Furthermore, special font designs appearing together with Inykhnum's name were not yet common during Nynetjer's time on the throne. In particular, Regulski points to special hieroglyphs and their spellings within the hieratic writing: the zigzag-shaped hieroglyph N35 (water line; value "n") was still visibly jagged when written cursively under king Nynetjer, but from the reign of king Peribsen onwards it was written as a simple horizontal line with thickened ends. This is precisely the writing form that appears in the ink inscriptions of Inykhnum. Another hieroglyph, the sign Aa1 (human placenta; value "kh") was depicted as a simple ring or circle during Ninetjer's lifetime, while from king Sekhemib onwards it was written with the familiar horizontal hashing inside the circle. In cursive hieratic writings this sign appears as a circle with one or two fattened, horizontal or diagonal lines. This is also the case in the ink inscriptions of Inykhnum. Thus, according to Regulski, the typographics of the ink inscriptions lead to a secure datation of Inykhnum's life some time between the end of Khasekhemwy's reign and the very beginning of king Sekhemkhet's reign.
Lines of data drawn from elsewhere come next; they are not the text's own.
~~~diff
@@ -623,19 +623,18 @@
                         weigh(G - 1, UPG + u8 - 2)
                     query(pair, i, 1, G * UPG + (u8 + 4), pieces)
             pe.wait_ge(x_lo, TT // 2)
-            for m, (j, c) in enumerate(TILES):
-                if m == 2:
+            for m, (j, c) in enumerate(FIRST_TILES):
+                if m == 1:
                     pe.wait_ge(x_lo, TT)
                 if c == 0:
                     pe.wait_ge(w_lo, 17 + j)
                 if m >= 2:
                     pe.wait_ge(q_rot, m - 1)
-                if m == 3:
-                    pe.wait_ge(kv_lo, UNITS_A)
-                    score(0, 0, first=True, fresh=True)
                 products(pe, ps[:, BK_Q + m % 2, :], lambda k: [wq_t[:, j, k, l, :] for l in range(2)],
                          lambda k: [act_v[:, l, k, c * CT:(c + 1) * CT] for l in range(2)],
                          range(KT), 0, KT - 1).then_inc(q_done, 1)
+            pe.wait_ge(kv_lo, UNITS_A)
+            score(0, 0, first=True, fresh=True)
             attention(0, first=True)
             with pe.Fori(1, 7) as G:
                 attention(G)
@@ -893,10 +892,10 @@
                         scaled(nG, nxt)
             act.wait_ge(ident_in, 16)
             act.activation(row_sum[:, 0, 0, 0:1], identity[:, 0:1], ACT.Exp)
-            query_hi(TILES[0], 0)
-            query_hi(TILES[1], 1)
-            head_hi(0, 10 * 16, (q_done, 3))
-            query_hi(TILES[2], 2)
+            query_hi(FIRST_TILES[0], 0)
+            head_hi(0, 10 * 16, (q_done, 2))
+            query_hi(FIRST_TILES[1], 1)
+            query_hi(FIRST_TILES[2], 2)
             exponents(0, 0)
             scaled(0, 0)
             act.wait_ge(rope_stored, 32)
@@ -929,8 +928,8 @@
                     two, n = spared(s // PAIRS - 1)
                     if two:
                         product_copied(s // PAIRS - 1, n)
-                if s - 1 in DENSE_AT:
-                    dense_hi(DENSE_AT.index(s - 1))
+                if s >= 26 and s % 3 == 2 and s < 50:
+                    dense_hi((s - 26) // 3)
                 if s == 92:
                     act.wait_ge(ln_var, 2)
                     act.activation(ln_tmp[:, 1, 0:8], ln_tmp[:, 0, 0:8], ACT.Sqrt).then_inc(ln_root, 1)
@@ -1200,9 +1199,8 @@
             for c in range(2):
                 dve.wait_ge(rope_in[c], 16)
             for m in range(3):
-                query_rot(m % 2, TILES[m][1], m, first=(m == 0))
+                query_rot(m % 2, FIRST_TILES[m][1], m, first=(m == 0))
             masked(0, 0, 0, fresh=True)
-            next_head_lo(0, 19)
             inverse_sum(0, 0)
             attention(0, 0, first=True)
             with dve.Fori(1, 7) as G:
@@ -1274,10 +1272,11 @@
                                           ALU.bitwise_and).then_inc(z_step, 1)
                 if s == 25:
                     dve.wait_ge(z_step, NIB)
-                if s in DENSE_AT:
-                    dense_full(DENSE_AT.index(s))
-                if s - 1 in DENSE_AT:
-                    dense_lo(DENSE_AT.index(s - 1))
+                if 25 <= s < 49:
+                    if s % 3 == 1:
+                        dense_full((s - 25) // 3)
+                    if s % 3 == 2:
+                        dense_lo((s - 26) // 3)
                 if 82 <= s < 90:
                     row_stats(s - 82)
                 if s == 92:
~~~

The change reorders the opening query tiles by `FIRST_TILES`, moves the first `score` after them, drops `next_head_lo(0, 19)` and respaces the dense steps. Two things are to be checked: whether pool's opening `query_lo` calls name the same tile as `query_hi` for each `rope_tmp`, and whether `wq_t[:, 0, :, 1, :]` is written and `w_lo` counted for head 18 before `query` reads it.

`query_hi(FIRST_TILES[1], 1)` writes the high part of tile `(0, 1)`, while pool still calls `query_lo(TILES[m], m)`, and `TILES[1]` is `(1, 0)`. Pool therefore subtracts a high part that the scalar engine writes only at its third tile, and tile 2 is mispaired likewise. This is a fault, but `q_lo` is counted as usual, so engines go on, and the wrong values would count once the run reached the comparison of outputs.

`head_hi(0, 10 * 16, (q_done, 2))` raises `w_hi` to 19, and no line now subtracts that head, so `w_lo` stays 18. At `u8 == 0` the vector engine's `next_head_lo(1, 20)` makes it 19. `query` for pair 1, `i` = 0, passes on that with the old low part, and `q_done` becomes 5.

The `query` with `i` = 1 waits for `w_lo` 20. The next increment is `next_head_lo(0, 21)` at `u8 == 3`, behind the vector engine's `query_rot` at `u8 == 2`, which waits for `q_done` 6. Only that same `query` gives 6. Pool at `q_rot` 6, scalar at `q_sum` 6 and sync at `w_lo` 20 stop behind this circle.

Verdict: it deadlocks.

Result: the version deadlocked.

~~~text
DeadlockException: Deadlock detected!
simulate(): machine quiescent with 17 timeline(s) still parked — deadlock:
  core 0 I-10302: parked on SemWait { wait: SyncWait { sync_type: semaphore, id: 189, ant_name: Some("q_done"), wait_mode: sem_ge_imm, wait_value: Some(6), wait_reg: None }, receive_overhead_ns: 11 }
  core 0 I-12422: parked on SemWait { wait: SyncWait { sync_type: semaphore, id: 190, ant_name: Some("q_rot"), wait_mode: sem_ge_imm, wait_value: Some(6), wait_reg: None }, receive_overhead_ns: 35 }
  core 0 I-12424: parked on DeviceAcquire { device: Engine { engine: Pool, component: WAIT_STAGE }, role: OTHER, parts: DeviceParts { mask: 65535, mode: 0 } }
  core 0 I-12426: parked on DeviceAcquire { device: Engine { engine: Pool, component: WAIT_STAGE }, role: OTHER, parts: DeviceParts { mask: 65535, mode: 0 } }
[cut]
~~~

=== Evaluation of Inykhnum's ink inscriptions ===
Inykhnum's ink inscriptions are of great importance to egyptologists and historians alike. Not only do they show the development of the hieratic writing, but also they mention a special building alongside Inykhnum's name: it is a Ka-house, the forerunner of the later mortuary temple. The writings inside the Ka-house point to an obscure king of 2nd dynasty: Horus Za. The existence and identity of this king are highly disputed, in particular because his name never appears inside a royal serekh. Therefore, it is unknown, when and for how long did king Za ruled.

== Burial ==
Inykhnum's burial is unknown, W. Helck and J. Spencer list mastaba tombs S2429 and S3009 at Saqqara as possible burial sites.

== Sources ==
- Peter Kaplony: Die Inschriften der Ägyptischen Frühzeit. Vol. I, Harrassowitz, Wiesbaden 1963.
- Pierre Lacau, Jan-Phillip Lauer: La Pyramide a Degrees. Vol. IV: Inscriptions Gravees sur les Vases: Fouilles à Saqqarah. Service des antiquités de l’Égypte, Kairo 1936.
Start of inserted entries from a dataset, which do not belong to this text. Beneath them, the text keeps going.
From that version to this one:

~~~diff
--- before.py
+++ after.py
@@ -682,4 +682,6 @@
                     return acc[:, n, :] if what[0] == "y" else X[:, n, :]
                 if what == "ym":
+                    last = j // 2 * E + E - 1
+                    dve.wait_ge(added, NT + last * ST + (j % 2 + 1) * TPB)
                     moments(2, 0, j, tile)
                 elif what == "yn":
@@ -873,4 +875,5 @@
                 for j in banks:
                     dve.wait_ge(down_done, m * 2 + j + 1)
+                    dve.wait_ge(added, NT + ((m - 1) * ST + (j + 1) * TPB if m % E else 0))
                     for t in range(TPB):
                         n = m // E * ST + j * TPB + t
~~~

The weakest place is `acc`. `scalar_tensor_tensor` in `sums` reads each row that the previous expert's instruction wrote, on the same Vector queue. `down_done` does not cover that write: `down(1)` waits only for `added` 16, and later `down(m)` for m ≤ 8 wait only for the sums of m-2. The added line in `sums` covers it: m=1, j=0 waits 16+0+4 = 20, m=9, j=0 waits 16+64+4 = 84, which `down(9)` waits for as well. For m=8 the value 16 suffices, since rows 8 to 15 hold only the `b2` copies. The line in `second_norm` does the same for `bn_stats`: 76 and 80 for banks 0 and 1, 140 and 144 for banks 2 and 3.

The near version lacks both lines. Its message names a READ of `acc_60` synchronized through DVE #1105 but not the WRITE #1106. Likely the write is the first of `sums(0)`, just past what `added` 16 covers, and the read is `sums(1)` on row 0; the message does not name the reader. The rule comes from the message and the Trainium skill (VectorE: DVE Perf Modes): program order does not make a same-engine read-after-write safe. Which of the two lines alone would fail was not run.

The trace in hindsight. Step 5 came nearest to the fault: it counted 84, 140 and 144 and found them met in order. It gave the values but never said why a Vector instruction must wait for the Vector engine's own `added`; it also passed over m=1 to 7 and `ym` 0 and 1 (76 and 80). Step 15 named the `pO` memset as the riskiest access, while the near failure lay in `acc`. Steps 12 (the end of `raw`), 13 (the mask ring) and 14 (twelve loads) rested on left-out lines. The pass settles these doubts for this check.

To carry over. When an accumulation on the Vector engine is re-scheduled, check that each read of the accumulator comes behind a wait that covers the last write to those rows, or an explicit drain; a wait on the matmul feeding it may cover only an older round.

- Dilwyn Jones: An Index of ancient Egyptian titles, epithets and phrases of the Old Kingdom. Archaeopress, Oxford 2000, ISBN 1-84171-069-5.
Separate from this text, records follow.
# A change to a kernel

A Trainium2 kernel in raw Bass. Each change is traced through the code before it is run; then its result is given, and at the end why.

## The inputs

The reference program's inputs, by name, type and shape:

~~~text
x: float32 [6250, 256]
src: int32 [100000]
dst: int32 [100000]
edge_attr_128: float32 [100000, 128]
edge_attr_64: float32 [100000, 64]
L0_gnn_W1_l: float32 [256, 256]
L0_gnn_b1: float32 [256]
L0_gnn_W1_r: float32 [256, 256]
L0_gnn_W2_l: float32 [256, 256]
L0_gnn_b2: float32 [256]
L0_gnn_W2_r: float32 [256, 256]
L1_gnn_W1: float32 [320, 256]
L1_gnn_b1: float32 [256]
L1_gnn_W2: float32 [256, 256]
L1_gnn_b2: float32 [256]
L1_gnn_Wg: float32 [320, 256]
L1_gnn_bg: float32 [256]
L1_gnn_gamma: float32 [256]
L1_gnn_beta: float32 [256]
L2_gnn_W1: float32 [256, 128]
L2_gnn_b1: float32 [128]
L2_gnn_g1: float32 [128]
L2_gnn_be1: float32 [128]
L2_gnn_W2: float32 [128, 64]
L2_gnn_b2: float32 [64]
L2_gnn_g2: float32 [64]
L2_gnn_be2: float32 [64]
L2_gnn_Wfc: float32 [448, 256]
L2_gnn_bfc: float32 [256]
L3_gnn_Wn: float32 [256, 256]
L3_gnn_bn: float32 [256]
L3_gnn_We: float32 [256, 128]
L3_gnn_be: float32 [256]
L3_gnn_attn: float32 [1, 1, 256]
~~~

- Ilona Regulski: Second dynasty ink inscriptions from Saqqara paralleled in the Abydos material from the Royal Museums of Art and History in Brussels. In: Stan Hendrickx, R.F. Friedman, Barbara Adams & K. M. Cialowicz: Egypt at its origins. Studies in memory of Barbara Adams. Proceedings of the international Conference „Origin of the State, Predynastic and Early Dynastic Egypt“, Kraków, 28th August – 1st September 2002 (= Orientalia Lovaniensia analecta. Vol. 138). Peeters Publishers, Leuven (NL) 2004, ISBN 90-429-1469-6.